__Exercise__
In the records below, find each line with "left" and copy it.
——————
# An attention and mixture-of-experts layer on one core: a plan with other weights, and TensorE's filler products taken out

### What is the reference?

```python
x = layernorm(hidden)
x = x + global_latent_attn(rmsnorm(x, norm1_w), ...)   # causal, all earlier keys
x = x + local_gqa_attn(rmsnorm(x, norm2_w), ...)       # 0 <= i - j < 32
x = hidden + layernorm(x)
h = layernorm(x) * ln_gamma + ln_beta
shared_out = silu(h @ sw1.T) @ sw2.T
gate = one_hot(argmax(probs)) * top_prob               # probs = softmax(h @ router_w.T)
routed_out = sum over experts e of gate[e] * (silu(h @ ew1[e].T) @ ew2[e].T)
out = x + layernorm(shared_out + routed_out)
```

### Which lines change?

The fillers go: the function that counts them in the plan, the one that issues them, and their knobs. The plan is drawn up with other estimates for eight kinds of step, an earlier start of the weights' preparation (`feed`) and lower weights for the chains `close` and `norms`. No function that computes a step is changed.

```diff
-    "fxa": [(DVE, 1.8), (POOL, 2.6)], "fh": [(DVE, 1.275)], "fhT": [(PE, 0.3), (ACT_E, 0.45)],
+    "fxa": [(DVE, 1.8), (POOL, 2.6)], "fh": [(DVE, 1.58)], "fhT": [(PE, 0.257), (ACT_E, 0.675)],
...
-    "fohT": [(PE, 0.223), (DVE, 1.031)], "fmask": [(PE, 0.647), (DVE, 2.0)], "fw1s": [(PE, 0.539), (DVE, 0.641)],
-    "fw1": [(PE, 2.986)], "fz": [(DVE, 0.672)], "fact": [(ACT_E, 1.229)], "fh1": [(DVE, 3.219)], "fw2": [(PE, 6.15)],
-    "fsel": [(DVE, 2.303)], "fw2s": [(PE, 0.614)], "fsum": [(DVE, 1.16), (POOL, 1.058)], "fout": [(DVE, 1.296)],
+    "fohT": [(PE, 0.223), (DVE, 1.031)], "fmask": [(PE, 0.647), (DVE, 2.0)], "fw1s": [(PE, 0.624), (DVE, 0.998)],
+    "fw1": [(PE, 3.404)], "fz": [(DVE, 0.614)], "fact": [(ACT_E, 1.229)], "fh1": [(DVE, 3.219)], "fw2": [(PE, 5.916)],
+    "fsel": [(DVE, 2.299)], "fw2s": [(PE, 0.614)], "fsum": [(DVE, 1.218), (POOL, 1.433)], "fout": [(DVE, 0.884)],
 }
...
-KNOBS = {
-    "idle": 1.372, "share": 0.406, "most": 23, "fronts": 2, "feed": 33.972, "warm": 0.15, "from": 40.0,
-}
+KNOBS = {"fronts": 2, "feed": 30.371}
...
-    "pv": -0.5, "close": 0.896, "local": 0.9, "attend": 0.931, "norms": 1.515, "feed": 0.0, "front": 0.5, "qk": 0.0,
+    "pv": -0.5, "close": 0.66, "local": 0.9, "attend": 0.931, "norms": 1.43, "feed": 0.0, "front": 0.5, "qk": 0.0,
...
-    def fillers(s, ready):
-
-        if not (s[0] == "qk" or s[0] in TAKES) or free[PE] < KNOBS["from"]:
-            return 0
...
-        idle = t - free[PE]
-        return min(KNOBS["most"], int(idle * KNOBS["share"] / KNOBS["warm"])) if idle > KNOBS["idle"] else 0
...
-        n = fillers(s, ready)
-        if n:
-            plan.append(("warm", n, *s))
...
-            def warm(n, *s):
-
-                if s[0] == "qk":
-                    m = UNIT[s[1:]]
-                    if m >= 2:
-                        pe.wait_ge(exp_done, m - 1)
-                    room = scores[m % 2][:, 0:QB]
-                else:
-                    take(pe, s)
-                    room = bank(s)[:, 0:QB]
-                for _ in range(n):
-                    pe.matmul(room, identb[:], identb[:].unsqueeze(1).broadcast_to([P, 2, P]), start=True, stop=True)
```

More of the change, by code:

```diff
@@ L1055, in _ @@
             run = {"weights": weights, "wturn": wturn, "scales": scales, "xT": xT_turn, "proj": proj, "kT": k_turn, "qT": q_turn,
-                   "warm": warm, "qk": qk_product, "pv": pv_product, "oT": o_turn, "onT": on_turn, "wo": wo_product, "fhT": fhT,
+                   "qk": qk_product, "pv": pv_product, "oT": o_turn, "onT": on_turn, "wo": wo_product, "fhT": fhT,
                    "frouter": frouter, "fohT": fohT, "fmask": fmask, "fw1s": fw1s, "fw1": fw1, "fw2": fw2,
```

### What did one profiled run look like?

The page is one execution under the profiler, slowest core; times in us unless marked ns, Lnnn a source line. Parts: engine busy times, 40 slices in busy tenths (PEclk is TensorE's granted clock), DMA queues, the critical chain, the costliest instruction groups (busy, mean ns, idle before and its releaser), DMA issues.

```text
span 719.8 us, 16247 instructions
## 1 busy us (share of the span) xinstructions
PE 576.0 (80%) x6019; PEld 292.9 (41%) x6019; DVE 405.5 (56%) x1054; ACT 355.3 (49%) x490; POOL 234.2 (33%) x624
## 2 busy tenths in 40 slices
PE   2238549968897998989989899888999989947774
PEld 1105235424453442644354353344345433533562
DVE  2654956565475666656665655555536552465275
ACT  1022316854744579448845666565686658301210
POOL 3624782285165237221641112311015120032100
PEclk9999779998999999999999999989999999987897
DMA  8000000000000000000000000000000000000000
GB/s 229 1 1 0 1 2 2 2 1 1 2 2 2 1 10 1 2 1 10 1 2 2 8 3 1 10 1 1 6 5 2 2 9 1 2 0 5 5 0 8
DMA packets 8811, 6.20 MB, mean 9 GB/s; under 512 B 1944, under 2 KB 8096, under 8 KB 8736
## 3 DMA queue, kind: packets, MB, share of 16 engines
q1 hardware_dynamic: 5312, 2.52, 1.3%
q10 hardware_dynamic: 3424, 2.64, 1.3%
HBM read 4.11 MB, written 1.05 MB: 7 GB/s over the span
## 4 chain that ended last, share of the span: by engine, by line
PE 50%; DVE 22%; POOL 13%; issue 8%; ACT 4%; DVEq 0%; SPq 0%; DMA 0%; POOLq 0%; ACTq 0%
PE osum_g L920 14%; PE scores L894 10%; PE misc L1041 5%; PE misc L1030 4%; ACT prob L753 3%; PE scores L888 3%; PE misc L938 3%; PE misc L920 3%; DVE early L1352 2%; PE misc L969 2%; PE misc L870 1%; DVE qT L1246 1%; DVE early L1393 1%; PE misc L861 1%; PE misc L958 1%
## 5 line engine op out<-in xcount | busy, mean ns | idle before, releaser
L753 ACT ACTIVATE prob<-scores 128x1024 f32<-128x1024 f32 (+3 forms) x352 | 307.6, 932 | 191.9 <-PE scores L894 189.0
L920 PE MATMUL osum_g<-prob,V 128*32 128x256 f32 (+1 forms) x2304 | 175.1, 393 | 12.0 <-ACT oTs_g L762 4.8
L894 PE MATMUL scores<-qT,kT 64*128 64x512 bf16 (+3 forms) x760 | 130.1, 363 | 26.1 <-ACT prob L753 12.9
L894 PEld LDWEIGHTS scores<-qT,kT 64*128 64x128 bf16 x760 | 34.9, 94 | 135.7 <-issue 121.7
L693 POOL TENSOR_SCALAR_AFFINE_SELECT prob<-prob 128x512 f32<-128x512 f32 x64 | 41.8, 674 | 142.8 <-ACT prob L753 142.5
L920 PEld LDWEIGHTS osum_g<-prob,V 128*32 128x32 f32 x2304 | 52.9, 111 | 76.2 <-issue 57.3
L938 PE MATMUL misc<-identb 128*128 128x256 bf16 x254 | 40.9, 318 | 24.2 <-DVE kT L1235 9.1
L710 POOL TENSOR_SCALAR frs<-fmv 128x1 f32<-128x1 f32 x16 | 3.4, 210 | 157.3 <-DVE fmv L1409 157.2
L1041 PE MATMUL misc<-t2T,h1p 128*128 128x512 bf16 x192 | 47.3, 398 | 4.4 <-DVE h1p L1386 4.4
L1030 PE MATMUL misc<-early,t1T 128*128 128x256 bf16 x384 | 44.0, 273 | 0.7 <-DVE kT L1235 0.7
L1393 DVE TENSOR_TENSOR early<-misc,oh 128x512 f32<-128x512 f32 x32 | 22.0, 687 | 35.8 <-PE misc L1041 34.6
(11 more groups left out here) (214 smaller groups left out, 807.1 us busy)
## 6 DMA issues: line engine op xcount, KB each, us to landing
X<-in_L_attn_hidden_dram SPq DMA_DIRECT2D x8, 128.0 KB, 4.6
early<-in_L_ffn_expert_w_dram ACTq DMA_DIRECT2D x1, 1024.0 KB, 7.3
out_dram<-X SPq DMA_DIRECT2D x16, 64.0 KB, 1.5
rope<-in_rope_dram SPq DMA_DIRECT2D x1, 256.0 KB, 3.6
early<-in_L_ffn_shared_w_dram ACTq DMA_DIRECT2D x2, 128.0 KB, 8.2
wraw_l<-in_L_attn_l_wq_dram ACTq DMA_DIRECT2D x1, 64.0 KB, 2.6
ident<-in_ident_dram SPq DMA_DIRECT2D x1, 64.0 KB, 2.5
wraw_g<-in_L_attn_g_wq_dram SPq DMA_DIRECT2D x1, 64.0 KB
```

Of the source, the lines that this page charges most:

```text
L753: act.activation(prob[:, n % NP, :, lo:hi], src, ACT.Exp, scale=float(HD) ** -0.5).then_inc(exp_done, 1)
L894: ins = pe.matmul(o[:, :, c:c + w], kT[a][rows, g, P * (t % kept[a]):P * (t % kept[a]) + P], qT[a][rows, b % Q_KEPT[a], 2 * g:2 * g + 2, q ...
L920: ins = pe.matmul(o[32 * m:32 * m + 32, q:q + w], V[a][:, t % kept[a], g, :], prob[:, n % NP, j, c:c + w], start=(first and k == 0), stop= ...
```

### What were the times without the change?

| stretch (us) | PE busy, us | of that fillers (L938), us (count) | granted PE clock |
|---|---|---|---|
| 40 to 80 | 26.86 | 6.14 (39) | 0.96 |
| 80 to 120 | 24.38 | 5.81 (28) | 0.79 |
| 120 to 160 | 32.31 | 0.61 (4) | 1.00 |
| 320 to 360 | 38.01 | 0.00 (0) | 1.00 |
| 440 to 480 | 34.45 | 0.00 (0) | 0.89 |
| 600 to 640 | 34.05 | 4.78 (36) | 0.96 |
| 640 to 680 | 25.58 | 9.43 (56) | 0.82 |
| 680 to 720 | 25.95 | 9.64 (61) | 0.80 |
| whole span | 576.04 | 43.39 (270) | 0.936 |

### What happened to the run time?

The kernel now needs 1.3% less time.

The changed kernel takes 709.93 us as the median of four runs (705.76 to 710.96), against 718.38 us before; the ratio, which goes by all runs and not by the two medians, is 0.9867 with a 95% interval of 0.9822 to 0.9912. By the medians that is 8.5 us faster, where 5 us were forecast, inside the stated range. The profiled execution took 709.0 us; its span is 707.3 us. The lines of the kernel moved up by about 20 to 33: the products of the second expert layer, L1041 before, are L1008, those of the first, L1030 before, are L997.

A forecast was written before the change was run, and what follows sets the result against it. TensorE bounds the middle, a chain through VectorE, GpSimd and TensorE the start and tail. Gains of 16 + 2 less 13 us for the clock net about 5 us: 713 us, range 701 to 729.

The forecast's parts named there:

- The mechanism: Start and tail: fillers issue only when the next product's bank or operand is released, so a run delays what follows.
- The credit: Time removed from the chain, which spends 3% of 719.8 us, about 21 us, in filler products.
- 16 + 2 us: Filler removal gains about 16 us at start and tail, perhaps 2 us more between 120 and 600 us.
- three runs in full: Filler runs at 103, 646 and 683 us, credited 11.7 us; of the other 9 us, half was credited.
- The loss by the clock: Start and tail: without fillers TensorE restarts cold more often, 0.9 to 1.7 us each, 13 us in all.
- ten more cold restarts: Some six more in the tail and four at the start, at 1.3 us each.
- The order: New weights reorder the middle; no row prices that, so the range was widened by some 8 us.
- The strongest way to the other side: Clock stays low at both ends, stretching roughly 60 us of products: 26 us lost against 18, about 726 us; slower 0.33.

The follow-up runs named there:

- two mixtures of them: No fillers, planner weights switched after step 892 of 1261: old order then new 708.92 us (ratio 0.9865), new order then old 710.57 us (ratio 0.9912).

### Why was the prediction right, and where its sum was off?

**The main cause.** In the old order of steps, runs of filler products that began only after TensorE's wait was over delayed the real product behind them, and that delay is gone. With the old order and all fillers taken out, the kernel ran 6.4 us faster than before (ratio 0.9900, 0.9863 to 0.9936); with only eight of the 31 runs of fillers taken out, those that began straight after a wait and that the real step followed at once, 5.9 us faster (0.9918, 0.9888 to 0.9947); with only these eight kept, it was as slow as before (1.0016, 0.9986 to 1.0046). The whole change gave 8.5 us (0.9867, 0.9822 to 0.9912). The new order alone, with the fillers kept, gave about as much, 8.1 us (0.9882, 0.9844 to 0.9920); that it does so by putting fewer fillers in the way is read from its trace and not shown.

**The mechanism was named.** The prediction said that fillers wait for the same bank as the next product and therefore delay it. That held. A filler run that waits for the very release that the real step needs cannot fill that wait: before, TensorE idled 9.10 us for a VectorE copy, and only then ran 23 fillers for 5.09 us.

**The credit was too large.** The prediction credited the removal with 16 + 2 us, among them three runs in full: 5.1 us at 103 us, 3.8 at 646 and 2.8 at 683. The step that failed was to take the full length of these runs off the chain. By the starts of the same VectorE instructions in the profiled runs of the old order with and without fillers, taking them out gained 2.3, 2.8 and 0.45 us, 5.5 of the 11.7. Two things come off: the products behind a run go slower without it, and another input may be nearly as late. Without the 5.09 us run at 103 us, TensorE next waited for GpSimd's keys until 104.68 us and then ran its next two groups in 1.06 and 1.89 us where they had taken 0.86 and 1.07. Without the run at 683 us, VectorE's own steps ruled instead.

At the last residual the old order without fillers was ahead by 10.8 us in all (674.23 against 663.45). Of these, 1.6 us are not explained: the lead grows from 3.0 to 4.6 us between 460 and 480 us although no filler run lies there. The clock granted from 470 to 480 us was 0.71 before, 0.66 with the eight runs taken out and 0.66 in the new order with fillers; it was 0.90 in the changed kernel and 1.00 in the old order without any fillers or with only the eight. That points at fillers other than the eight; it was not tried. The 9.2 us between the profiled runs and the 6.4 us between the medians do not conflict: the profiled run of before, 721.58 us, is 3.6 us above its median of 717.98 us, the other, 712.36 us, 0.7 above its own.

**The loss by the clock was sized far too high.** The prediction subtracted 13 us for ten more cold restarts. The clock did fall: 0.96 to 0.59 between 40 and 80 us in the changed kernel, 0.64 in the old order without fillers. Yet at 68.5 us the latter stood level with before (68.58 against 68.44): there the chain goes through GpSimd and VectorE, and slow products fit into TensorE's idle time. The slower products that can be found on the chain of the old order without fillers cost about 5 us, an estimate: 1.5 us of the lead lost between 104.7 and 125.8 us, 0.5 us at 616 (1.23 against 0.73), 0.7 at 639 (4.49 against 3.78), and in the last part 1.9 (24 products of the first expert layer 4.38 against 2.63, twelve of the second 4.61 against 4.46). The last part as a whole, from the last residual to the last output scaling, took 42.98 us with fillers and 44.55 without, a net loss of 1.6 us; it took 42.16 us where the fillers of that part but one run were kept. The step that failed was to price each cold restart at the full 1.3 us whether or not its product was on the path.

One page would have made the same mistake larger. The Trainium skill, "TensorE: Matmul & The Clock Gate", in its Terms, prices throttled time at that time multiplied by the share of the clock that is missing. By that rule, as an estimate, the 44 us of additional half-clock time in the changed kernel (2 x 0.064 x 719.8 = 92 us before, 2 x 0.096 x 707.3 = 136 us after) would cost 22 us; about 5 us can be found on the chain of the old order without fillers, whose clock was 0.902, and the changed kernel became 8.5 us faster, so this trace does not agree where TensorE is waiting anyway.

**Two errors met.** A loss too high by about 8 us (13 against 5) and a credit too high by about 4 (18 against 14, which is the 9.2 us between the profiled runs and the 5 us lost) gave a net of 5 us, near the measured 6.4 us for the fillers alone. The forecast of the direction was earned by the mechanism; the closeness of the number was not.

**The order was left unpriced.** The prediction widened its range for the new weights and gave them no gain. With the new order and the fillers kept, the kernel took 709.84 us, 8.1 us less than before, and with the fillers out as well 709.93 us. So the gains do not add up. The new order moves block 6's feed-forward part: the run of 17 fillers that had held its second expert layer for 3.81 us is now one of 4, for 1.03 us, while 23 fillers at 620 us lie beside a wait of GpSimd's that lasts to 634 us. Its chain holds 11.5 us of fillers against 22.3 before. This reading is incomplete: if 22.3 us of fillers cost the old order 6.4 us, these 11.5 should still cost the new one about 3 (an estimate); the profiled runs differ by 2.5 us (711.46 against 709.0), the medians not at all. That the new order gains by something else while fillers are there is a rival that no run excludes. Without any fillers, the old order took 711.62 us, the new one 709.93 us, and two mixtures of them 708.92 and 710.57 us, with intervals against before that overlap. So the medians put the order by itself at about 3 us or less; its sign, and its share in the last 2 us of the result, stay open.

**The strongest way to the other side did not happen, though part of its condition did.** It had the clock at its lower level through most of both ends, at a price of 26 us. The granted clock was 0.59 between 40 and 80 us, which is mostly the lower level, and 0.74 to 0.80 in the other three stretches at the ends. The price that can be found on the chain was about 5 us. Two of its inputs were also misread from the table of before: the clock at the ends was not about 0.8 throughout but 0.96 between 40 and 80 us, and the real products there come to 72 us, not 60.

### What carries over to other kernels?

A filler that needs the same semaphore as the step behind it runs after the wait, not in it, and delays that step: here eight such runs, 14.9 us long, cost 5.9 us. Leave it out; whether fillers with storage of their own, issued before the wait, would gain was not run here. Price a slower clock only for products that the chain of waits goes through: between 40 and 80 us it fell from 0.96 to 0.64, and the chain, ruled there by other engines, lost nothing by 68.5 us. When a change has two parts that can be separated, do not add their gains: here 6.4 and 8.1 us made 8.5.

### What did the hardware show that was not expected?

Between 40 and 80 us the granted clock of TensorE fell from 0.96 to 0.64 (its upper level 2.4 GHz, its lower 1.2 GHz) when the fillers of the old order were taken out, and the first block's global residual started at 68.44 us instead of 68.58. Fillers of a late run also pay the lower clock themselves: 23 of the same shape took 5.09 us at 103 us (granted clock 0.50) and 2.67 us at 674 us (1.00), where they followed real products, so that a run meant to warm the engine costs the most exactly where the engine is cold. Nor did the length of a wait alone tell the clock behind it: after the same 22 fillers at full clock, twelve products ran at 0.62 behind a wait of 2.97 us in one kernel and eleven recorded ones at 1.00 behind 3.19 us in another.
——————
__Response__
(11 more groups left out here) (214 smaller groups left out, 807.1 us busy)
**The order was left unpriced.** The prediction widened its range for the new weights and gave them no gain. With the new order and the fillers kept, the kernel took 709.84 us, 8.1 us less than before, and with the fillers out as well 709.93 us. So the gains do not add up. The new order moves block 6's feed-forward part: the run of 17 fillers that had held its second expert layer for 3.81 us is now one of 4, for 1.03 us, while 23 fillers at 620 us lie beside a wait of GpSimd's that lasts to 634 us. Its chain holds 11.5 us of fillers against 22.3 before. This reading is incomplete: if 22.3 us of fillers cost the old order 6.4 us, these 11.5 should still cost the new one about 3 (an estimate); the profiled runs differ by 2.5 us (711.46 against 709.0), the medians not at all. That the new order gains by something else while fillers are there is a rival that no run excludes. Without any fillers, the old order took 711.62 us, the new one 709.93 us, and two mixtures of them 708.92 and 710.57 us, with intervals against before that overlap. So the medians put the order by itself at about 3 us or less; its sign, and its share in the last 2 us of the result, stay open.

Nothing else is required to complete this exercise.